In defining big data, it’s also important to understand the mix of unstructured and multi-structured data that comprises the volume of information.

Unstructured data comes from information that is not organized or easily interpreted by traditional databases or data models, and typically, it’s text-heavy. Metadata, Twitter tweets, and other social media posts are good examples of unstructured data.

Multi-structured data refers to a variety of data formats and types and can be derived from interactions between people and machines, such as web applications or social networks. A great example is web log data, which includes a combination of text and visual images along with structured data like form or transactional information.  As digital disruption transforms communication and interaction channels—and as marketers enhance the customer experience across devices, web properties, face-to-face interactions and social platforms—multi-structured data will continue to evolve.

Industry leaders like the global analyst firm Gartner use phrases like “volume” (the amount of data), “velocity” (the speed of information generated and flowing into the enterprise) and “variety” (the kind of data available) to begin to frame the big data discussion. Others have focused on additional V’s, such as big data’s “veracity” and “value.”

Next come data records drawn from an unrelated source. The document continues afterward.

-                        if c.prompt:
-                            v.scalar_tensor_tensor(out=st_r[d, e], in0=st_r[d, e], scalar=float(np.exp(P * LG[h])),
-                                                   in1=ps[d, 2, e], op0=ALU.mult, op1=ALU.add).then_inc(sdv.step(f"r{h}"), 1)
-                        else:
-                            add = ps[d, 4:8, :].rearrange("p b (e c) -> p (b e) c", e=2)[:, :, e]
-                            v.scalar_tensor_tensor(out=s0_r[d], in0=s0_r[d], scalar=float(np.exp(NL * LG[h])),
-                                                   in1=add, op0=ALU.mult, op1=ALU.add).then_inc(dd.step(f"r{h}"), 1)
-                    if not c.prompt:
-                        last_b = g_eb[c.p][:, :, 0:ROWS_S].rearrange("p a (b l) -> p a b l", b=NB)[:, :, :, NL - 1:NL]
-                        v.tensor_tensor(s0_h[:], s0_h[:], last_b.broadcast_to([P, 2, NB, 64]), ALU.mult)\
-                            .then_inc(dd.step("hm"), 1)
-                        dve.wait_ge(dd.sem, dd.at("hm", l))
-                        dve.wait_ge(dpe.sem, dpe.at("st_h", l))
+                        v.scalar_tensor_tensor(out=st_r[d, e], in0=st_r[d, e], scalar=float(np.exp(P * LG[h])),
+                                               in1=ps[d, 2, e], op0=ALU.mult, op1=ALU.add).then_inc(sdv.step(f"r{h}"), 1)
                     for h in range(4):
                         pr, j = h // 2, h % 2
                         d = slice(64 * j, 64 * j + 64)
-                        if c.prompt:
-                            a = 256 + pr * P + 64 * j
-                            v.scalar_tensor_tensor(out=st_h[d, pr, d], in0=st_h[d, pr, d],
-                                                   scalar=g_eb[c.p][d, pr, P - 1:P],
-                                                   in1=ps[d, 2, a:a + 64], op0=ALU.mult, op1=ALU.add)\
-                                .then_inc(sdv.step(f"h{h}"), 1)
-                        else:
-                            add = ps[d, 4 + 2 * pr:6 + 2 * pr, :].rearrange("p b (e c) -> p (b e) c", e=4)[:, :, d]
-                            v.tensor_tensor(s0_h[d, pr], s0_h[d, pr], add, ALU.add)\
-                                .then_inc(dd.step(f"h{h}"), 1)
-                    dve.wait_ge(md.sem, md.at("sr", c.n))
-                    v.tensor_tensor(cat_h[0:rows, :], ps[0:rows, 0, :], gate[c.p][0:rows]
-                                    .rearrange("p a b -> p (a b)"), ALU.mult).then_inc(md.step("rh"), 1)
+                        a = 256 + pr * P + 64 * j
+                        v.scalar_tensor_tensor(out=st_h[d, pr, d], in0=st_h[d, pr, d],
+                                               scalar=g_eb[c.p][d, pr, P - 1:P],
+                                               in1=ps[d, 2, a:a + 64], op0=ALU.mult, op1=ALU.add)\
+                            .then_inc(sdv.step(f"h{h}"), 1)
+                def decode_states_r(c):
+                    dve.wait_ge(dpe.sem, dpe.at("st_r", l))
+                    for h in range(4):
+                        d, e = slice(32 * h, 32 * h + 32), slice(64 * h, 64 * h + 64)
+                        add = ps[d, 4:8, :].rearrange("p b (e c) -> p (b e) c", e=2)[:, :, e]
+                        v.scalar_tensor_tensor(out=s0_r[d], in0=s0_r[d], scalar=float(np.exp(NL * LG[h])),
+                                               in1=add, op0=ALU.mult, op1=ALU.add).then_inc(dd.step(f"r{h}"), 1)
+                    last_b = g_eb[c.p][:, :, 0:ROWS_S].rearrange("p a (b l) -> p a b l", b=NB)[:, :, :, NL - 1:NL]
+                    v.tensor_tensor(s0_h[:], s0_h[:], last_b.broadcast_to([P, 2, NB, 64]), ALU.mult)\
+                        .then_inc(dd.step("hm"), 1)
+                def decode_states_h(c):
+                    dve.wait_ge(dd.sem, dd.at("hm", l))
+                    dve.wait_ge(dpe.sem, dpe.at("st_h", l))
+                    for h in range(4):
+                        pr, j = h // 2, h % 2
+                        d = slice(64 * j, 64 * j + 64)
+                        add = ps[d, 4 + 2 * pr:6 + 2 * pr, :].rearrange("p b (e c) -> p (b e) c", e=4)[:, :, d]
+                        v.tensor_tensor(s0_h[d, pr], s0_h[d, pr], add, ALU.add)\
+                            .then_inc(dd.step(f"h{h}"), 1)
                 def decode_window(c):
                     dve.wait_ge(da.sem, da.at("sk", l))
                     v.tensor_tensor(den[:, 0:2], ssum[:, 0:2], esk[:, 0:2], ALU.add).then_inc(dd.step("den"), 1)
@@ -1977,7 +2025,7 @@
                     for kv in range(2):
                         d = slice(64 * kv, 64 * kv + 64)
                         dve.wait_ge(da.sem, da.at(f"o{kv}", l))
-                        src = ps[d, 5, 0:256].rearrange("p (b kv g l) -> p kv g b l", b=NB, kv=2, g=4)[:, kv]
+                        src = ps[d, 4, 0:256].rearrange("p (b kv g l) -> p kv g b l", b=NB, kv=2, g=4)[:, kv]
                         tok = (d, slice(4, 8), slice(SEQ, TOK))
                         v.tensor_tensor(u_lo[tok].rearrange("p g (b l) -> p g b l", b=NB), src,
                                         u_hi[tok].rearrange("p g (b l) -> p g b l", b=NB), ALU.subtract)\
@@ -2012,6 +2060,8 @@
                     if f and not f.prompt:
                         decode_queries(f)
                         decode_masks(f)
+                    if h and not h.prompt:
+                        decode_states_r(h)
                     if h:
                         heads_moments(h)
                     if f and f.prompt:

One thing is clear: Every enterprise needs to fully understand big data – what it is to them, what is does for them, what it means to them –and the potential of data-driven marketing, starting today. Don’t wait. Waiting will only delay the inevitable and make it even more difficult to unravel the confusion.

Once you start tackling big data, you’ll learn what you don’t know, and you’ll be inspired to take steps to resolve any problems. Best of all, you can use the insights you gather at each step along the way to start improving your customer engagement strategies; that way, you’ll put big data marketing to work and immediately add more value to both your offline and online interactions.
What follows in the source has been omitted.